| TASK INSTRUCTIONS |
In the material below, the lines from the one containing "- **That the bound" through the one containing "- **The strongest" are to be given again exactly, ends included, and no others.

| DATA LISTING |
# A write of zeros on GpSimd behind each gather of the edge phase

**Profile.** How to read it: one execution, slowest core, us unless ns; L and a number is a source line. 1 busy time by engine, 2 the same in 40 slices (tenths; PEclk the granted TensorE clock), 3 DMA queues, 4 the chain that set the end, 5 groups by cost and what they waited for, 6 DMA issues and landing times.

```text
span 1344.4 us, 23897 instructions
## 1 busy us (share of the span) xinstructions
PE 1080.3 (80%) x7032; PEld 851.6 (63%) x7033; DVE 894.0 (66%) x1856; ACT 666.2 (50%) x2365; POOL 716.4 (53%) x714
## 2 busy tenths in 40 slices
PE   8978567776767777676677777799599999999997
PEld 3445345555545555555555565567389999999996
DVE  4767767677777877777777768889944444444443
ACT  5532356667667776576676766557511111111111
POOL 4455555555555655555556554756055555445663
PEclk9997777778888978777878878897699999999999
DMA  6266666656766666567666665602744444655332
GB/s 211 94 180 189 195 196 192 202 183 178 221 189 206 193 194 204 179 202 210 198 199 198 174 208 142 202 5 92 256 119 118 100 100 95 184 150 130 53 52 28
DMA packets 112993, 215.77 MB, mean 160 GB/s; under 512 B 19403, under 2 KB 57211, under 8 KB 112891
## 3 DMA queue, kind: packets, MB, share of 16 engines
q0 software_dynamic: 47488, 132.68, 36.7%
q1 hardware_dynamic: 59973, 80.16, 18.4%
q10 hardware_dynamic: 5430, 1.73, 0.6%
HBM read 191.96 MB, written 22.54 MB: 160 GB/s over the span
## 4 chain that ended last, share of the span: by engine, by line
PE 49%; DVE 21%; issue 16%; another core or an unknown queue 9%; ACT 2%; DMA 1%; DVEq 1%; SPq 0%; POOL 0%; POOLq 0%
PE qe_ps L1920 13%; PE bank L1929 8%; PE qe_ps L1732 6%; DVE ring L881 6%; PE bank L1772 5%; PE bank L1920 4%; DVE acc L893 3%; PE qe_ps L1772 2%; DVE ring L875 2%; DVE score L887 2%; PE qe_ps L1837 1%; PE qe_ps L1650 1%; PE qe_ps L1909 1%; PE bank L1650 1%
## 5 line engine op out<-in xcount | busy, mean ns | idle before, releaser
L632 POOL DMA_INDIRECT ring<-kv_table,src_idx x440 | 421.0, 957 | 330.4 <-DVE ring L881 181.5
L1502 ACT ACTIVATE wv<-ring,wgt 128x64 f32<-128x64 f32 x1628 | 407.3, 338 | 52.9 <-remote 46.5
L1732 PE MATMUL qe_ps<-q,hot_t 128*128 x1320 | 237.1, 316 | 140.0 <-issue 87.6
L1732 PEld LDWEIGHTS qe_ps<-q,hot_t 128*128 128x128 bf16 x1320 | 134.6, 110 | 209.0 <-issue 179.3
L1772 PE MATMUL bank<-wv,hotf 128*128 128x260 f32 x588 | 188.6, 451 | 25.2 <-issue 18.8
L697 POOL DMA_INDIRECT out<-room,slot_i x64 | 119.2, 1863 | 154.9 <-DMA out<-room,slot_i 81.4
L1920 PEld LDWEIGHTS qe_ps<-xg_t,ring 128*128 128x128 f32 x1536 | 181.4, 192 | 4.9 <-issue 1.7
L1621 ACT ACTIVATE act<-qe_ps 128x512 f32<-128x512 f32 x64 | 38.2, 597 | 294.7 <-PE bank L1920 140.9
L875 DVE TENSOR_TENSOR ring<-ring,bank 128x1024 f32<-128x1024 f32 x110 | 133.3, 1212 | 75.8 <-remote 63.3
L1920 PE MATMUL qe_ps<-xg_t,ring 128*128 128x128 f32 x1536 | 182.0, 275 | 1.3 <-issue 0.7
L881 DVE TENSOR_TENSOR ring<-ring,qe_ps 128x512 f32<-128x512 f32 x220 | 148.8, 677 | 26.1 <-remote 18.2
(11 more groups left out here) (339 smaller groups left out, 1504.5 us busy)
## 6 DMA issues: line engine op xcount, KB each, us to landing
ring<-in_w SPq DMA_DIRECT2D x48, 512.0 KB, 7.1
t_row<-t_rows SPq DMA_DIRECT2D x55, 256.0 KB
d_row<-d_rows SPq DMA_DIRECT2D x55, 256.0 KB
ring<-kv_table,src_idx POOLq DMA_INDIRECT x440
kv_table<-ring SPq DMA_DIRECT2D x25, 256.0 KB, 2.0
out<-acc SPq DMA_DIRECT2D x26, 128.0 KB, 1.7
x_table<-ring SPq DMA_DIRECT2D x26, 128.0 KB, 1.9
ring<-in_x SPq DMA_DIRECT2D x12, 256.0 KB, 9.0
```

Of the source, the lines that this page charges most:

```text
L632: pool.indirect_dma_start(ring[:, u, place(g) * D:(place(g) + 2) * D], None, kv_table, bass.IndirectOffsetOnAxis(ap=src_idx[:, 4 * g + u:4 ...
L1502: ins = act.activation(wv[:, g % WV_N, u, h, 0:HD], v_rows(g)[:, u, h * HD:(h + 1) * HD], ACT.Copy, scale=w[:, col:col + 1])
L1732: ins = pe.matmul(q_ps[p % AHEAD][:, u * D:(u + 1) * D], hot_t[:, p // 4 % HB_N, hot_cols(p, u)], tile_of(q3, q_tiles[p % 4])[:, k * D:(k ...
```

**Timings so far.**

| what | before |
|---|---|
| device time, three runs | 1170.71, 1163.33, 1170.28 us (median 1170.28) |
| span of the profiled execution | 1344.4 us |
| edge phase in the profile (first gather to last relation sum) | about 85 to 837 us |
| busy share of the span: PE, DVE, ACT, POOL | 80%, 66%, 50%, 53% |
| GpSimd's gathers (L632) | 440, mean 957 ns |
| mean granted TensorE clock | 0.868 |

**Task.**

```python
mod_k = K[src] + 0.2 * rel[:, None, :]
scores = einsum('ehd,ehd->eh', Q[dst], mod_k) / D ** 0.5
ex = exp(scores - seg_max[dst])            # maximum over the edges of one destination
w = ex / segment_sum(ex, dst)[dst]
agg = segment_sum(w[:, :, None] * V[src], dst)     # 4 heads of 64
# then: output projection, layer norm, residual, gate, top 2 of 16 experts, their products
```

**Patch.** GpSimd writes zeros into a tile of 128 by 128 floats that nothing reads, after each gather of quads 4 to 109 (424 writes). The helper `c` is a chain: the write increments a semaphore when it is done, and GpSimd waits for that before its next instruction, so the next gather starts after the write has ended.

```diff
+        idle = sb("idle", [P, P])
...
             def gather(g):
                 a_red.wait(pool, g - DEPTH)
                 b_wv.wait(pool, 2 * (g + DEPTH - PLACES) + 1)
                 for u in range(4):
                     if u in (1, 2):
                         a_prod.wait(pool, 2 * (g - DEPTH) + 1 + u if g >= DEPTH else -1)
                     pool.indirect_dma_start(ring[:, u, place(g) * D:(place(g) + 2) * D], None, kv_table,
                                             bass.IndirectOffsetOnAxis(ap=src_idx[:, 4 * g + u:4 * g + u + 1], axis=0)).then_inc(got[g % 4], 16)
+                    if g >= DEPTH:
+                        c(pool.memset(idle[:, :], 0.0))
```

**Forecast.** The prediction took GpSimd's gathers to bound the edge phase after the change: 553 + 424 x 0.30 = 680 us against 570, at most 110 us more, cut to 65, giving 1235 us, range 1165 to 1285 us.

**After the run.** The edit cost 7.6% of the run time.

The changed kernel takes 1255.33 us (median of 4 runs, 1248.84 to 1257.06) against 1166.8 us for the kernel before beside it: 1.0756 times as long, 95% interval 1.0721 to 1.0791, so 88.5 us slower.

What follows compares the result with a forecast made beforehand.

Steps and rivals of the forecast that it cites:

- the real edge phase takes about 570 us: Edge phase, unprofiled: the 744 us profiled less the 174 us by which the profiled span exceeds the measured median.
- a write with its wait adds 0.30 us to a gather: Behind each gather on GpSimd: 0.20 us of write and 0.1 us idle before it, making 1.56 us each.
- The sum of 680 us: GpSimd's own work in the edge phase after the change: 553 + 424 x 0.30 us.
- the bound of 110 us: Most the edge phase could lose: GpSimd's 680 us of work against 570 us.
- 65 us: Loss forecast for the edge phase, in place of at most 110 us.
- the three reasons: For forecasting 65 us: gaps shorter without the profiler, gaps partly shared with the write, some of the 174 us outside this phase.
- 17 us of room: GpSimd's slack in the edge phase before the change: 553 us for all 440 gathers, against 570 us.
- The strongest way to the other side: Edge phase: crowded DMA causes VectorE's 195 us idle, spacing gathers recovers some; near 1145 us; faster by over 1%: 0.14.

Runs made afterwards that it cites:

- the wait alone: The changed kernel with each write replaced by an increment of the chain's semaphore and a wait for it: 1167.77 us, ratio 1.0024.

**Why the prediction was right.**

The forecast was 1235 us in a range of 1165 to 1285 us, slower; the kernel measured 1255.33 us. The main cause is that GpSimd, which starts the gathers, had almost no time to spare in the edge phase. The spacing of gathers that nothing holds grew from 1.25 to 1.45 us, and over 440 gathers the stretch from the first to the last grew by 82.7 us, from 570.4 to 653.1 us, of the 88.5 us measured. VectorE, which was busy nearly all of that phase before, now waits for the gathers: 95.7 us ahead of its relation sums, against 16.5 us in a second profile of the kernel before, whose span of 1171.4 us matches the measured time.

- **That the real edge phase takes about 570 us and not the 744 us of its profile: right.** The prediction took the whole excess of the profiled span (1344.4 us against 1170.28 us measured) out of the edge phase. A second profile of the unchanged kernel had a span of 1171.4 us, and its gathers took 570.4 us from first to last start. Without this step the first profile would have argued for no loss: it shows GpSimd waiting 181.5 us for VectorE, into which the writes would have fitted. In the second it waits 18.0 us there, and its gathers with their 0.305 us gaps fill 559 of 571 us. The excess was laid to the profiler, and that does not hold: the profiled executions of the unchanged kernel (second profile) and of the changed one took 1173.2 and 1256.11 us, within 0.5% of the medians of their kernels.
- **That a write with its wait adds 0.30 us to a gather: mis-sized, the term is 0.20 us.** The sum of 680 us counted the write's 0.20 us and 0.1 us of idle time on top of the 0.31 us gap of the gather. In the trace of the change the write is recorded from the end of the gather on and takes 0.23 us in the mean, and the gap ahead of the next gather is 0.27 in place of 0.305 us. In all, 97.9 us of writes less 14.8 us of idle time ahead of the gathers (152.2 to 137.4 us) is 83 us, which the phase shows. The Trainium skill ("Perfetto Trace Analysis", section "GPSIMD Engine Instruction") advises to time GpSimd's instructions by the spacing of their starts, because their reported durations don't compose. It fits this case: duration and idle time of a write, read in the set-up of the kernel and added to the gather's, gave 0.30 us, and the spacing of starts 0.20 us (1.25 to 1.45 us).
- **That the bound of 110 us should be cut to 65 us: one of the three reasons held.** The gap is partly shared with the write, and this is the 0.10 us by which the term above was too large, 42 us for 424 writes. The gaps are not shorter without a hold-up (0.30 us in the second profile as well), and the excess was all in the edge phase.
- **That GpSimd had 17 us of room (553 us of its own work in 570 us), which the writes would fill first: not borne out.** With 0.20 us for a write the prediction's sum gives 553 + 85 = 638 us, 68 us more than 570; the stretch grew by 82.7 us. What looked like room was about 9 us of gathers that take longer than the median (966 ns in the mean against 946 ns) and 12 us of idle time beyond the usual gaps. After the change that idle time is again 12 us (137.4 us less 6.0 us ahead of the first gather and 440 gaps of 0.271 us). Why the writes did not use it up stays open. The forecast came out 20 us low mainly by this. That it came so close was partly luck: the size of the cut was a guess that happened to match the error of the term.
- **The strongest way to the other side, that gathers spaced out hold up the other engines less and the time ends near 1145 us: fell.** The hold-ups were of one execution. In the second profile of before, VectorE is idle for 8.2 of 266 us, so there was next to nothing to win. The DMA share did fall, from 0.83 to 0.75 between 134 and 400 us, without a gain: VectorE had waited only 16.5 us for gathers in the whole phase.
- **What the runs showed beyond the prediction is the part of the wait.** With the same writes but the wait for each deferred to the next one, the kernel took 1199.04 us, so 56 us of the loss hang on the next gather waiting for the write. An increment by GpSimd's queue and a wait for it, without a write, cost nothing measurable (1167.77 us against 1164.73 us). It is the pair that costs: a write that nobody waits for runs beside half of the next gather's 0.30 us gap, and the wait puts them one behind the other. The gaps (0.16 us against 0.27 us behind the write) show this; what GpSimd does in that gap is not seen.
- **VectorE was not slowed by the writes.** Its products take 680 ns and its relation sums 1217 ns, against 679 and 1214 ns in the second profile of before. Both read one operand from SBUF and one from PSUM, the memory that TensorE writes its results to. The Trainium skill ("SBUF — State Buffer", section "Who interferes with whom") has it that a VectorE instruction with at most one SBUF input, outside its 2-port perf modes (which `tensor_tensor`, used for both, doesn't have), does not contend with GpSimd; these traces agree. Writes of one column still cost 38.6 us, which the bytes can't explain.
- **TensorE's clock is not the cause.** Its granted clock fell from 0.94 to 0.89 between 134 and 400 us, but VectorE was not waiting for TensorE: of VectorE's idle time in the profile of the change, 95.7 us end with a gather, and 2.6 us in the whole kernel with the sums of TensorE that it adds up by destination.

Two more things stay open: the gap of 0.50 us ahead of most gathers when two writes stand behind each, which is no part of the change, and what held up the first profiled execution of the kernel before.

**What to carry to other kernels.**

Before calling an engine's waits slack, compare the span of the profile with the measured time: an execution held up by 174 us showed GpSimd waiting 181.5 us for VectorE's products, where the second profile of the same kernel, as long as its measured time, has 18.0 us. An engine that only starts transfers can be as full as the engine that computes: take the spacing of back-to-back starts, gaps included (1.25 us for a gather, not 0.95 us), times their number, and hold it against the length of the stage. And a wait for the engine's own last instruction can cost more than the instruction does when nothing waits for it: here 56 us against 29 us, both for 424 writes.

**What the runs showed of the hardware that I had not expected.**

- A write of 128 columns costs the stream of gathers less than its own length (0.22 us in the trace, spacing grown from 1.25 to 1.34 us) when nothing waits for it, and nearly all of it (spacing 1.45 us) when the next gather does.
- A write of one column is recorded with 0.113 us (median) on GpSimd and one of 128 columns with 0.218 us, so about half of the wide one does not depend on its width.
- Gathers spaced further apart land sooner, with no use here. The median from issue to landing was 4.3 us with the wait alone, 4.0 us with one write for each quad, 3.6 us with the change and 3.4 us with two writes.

| WRITTEN RESPONSE |
- **That the bound of 110 us should be cut to 65 us: one of the three reasons held.** The gap is partly shared with the write, and this is the 0.10 us by which the term above was too large, 42 us for 424 writes. The gaps are not shorter without a hold-up (0.30 us in the second profile as well), and the excess was all in the edge phase.
- **That GpSimd had 17 us of room (553 us of its own work in 570 us), which the writes would fill first: not borne out.** With 0.20 us for a write the prediction's sum gives 553 + 85 = 638 us, 68 us more than 570; the stretch grew by 82.7 us. What looked like room was about 9 us of gathers that take longer than the median (966 ns in the mean against 946 ns) and 12 us of idle time beyond the usual gaps. After the change that idle time is again 12 us (137.4 us less 6.0 us ahead of the first gather and 440 gaps of 0.271 us). Why the writes did not use it up stays open. The forecast came out 20 us low mainly by this. That it came so close was partly luck: the size of the cut was a guess that happened to match the error of the term.
- **The strongest way to the other side, that gathers spaced out hold up the other engines less and the time ends near 1145 us: fell.** The hold-ups were of one execution. In the second profile of before, VectorE is idle for 8.2 of 266 us, so there was next to nothing to win. The DMA share did fall, from 0.83 to 0.75 between 134 and 400 us, without a gain: VectorE had waited only 16.5 us for gathers in the whole phase.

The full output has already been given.